Do Human Rights Matter to Anti-Zionists?
I’ve wondered if it matters to Israel haters, “anti-Zionists” if you will, that the modern State of Israel is an oasis of liberal Western values among the repressive Muslim nations of the Middle East. I don’t believe it does. In fact, I believe this factual reality is widely ignored when Israel is criticized for allegedly “oppressing” the indigenous Arab Muslim population who are seeking to realize their “national identity” as Palestinians. A few years ago, I tried to show my college students that Israel, which many of them disdain, embraces their liberal Western values much more than its Muslim neighbors.
In the spring of 2016, I taught Jewish Life and Thought at Rollins College, a private liberal arts school in the Orlando suburbs. Two of my students were taking, concurrently, a Middle Eastern Studies course taught by a female Muslim who wore a head scarf. One day in class they told me that their professor had shown that class a video on “the Israel lobby in the US.” I immediately responded with my belief that Israel needs a lobby to defend itself in a hostile world. (I also consider it arguable whether a video on the “Israel lobby” in the US even belongs in a Middle Eastern Studies course.)
Not satisfied to leave the matter there, I thought about how to appeal to the sensibilities of today’s liberal arts students. I created a spreadsheet, pictured below, in which I listed various categories of human rights that are well-known to be present in Israel but mostly do not exist in many neighboring countries. I’m grouping them here by categories:
Religious: Mosques, churches, and synagogues can be built.
Sexual: female sexual freedom, LGBTQ people live openly (most places)
Women’s Rights: college attendance, business ownership, elective office
Politics: people of all faiths (or none) hold office, independent judiciary
Speech: anti-government opinions published, full access to the internet
At the next class session, I distributed copies with “Yes” next to every category in the Israel column. I left the columns for Egypt, Iraq, Jordan, Lebanon, Saudi Arabia, Syria and Yemen blank. I said “I know a lot about Israel. I don’t know as much about these other countries. Please take this sheet to someone whom you consider an expert on them, ask for help filling it in, and return it for extra credit.” I didn’t get any returned.
The next time I taught the Rollins class, and when I taught modern Jewish history online for the University of Central Florida (UCF), I offered students an opportunity to fill in the spreadsheet in lieu of one of several assigned essays during the semester. I required them to submit references and use “reasonably” objective sources: The Economist, Foreign Affairs Magazine, the US State Department, and major daily newspapers. Many students took this opportunity, and I believe I opened some eyes. I don’t know, however, if I changed any minds with respect to ha-matzav “the situation” with the Palestinians.
Many of the positions of the neighboring countries on these issues would be abhorrent in a rational world, based on a Western understanding of fundamental human rights. I believe that the opposition of many people in the neighboring countries to Israel’s very existence, while primarily religious, is amplified by their opposition to its liberal Western values. So how can we change the conversation? Why do American “progressives,” of all ages, persist in refusing to recognize that Israel mostly shares their values while its Muslim neighbors mostly don’t, and a Palestinian State probably wouldn’t.
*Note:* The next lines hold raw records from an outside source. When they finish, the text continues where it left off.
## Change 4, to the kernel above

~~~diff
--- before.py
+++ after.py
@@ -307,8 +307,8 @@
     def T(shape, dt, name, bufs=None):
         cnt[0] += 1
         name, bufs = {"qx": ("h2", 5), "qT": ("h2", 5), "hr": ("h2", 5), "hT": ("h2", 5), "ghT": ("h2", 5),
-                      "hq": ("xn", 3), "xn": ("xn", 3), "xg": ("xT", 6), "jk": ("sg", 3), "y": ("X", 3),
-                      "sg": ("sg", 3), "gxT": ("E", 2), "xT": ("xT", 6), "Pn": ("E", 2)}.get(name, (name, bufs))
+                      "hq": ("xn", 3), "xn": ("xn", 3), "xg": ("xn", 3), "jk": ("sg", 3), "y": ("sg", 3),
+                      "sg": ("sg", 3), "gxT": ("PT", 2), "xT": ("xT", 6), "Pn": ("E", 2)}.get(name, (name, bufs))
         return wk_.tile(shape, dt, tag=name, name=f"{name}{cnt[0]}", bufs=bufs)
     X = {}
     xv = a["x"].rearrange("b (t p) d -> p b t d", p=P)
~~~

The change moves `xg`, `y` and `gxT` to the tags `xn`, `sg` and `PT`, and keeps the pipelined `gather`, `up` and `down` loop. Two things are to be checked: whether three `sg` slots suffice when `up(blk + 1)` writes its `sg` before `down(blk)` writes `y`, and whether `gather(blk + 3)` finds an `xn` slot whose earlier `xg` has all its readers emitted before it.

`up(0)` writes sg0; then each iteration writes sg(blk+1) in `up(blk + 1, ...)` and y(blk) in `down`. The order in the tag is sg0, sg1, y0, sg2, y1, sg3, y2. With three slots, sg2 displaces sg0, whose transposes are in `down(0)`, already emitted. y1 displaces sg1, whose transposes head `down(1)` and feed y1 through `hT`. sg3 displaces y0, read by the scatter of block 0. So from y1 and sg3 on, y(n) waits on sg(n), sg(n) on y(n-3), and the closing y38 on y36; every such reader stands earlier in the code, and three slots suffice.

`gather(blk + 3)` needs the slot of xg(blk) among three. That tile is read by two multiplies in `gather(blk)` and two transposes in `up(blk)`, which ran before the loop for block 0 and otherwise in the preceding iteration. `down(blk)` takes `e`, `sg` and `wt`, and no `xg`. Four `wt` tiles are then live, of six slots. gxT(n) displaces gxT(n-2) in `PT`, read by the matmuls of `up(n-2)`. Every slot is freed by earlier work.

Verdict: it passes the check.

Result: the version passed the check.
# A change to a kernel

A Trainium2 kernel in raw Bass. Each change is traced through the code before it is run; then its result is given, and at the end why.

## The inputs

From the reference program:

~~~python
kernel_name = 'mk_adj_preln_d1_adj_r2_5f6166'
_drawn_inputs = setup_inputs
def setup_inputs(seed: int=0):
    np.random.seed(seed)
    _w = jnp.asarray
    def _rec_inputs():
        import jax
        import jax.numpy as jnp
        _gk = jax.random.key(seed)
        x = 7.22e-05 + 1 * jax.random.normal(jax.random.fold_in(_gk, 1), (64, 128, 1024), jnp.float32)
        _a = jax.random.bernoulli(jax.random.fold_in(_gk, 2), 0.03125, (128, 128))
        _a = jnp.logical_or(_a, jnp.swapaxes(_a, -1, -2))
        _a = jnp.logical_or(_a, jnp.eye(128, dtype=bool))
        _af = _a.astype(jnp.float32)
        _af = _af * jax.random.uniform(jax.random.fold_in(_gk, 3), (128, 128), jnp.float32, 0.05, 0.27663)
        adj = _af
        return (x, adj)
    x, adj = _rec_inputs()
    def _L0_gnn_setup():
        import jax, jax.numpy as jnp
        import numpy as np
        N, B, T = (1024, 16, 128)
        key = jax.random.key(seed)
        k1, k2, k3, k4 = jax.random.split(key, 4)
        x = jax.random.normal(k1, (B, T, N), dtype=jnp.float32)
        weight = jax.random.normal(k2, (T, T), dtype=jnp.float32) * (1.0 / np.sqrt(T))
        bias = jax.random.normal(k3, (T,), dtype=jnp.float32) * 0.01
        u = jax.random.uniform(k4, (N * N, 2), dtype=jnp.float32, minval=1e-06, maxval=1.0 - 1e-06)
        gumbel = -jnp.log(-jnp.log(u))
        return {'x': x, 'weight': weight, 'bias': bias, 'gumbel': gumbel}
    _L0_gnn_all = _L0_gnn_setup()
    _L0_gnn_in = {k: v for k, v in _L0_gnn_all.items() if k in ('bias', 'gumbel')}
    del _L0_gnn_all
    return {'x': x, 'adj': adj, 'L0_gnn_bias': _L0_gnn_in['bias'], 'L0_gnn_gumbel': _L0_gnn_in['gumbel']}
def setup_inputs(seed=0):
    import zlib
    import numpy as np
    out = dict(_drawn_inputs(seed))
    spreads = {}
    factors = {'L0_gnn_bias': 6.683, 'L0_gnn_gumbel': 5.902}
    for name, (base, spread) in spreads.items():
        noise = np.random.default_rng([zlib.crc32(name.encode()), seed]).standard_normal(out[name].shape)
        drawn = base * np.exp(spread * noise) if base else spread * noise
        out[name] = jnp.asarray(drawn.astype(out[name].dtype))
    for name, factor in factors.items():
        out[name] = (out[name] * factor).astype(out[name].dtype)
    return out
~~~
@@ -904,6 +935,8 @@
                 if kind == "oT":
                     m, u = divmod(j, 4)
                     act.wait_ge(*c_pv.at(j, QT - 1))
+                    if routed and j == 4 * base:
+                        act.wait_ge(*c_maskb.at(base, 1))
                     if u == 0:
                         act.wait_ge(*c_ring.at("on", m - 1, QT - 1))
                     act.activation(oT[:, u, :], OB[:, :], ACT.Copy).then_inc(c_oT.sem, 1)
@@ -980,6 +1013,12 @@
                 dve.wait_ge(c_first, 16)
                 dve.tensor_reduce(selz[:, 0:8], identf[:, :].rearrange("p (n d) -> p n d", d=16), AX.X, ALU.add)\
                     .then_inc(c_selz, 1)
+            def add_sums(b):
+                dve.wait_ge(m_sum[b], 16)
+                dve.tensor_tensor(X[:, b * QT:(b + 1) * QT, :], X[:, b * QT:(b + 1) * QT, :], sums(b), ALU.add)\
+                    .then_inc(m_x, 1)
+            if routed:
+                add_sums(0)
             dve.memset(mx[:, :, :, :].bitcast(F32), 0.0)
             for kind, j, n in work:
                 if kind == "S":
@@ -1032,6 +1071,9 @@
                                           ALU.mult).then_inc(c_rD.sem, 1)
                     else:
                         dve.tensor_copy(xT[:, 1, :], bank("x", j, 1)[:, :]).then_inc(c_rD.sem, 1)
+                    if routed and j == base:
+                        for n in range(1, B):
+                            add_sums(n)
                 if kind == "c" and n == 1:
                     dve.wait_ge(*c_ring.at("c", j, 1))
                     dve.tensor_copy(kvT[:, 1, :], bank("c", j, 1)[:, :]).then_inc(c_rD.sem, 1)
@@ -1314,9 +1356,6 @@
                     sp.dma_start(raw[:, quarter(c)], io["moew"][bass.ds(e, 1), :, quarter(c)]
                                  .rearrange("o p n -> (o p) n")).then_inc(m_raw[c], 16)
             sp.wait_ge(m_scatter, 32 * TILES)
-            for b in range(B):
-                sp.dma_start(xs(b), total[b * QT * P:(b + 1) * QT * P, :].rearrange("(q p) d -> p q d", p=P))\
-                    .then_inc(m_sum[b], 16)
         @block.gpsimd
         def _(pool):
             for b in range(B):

Today, the false narrative that Israelis are European colonizers, rather than returnees from exile to an ancestral homeland, seems to outweigh the differences in human rights between Israel and its neighbors. How can we get through to the “Gays for Palestine” and “progressive” students who chant “From the River to the Sea,” whether they know which river and which sea? My wife says that wearing a keffiyeh on college campuses today is like wearing a Che Guevera t-shirt on campus in the 1970’s. How can we offset that and build admiration for Israel and the human rights which are lived there daily?